In 1920, she returned to her family of origin.  At that time, they were living in California.  Her father took her for an airplane ride.  She became smitten with aviation and devoted the rest of her life to flying, although she was employed as a social worker in Boston for several years in the 1920s.  She began flight instruction early in 1921 and purchased a small plane that year, a Kinner Airster biplane.  In 1922, she set a women's altitude record by soaring to 14,000 feet.

Her achievements were recognized.  In 1927, Charles Lindberg became the first person to fly across the Atlantic.  Amelia Earhart was the first woman to cross the Atlantic in a plane.  Pilot Wilmer Stultz invited her to accompany him and his co-pilot, Louis Gordon, on June, 1928 trip on a Fokker plane.  The flight from Newfoundland to Wales took them just under 21 hours.  In 1929, she helped to organize a cross country air race for women aviators only.  Actually, the women flew their planes from Los Angeles to Cleveland.  Will Rogers labeled this the "Powder Puff Derby" and it became an annual event.

No one duplicated Detroiter Charles Lindberg's solo flight across the Atlantic for five years.  Amelia Earhart was the second person and first woman to fly solo from America to Europe.  Flying a Lockheed Vega, she took off from Newfoundland on May 20, 1932 with the intention of landing in Paris as Lindberg had.  Challenges forced her to put down in a farm field near Londonderry.  This led to a classic aviation story.  As she was exiting her plane, the farmer arrived.  Amelia Earhart asked: "Where am I?"  The cryptic Irish farmer answered "Gallagher’'s farm" and then asked "Have you come far?"  Apparently, Amelia Earhart casually answered "From America."   She was widely acclaimed in the United States for this feat.

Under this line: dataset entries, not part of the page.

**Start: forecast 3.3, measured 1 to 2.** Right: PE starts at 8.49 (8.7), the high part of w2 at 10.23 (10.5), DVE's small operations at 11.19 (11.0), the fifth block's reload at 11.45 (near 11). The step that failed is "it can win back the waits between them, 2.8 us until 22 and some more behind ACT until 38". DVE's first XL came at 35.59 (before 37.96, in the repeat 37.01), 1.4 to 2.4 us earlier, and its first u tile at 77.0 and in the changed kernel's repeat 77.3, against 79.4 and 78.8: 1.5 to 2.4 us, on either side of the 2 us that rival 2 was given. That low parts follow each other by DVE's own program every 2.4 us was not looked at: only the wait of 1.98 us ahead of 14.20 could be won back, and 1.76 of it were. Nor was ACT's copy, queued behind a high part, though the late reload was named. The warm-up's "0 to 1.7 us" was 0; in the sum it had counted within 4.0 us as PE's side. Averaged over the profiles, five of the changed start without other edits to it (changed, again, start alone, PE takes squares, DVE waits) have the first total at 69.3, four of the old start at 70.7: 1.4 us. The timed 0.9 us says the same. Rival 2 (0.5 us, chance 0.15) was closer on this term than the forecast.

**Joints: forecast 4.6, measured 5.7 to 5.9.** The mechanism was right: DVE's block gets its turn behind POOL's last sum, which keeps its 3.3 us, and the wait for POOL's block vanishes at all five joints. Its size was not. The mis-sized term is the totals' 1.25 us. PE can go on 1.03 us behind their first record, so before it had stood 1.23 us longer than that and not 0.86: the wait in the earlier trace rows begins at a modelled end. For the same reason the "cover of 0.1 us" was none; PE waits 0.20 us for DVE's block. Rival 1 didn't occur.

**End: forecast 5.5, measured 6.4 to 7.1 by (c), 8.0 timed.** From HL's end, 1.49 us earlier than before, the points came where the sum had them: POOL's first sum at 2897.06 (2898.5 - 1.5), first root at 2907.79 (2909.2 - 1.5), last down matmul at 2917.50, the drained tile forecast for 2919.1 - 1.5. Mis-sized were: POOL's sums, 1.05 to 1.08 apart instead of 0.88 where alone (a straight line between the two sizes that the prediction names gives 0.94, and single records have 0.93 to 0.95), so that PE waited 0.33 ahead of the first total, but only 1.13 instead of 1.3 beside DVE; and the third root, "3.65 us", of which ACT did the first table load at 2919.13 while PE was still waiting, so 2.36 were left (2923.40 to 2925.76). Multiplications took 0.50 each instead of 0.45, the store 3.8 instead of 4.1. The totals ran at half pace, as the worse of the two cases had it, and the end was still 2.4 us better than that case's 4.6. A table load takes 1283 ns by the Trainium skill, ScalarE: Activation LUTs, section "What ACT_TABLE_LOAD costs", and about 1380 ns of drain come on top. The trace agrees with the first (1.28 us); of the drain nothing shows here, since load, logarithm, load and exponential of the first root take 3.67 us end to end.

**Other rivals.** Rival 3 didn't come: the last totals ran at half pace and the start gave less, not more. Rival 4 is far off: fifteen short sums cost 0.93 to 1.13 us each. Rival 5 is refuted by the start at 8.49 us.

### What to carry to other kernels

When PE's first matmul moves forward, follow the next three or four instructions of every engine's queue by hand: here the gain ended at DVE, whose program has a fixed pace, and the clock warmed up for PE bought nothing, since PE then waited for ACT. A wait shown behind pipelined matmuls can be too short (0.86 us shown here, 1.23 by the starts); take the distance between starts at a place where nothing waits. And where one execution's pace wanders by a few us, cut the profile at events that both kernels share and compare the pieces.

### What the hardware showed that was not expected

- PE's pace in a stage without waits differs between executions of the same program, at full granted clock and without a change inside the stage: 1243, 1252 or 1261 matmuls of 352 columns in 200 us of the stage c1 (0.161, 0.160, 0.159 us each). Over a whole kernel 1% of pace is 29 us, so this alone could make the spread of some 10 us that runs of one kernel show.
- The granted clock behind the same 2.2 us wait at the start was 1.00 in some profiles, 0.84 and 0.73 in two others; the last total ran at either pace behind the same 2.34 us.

In 1935, Amelia Earhart won distinction as the first person to fly solo across the Pacific.  In truth, this was a flight from Honolulu to San Francisco.  Previously, ten men had tried to accomplish that trip but failed.   In 1937, she sought to become the first woman to fly around the world.  Such a trip took much preparation and a rebuilding of her Lockheed L-10 Electra.  She and her navigator, Fred Noonan, took off from California on June 1, 1937 and flew in an easterly direction to benefit from wind currents.  They completed 22,000 of their 29,000 journey when they arrived at Lea, New Guinea at the end of June.  On July 2, they took off from New Guinea with the intention of landing at Howland Island on their way to Hawaii.  Amelia Earhart and Fred Noonan were never heard from again.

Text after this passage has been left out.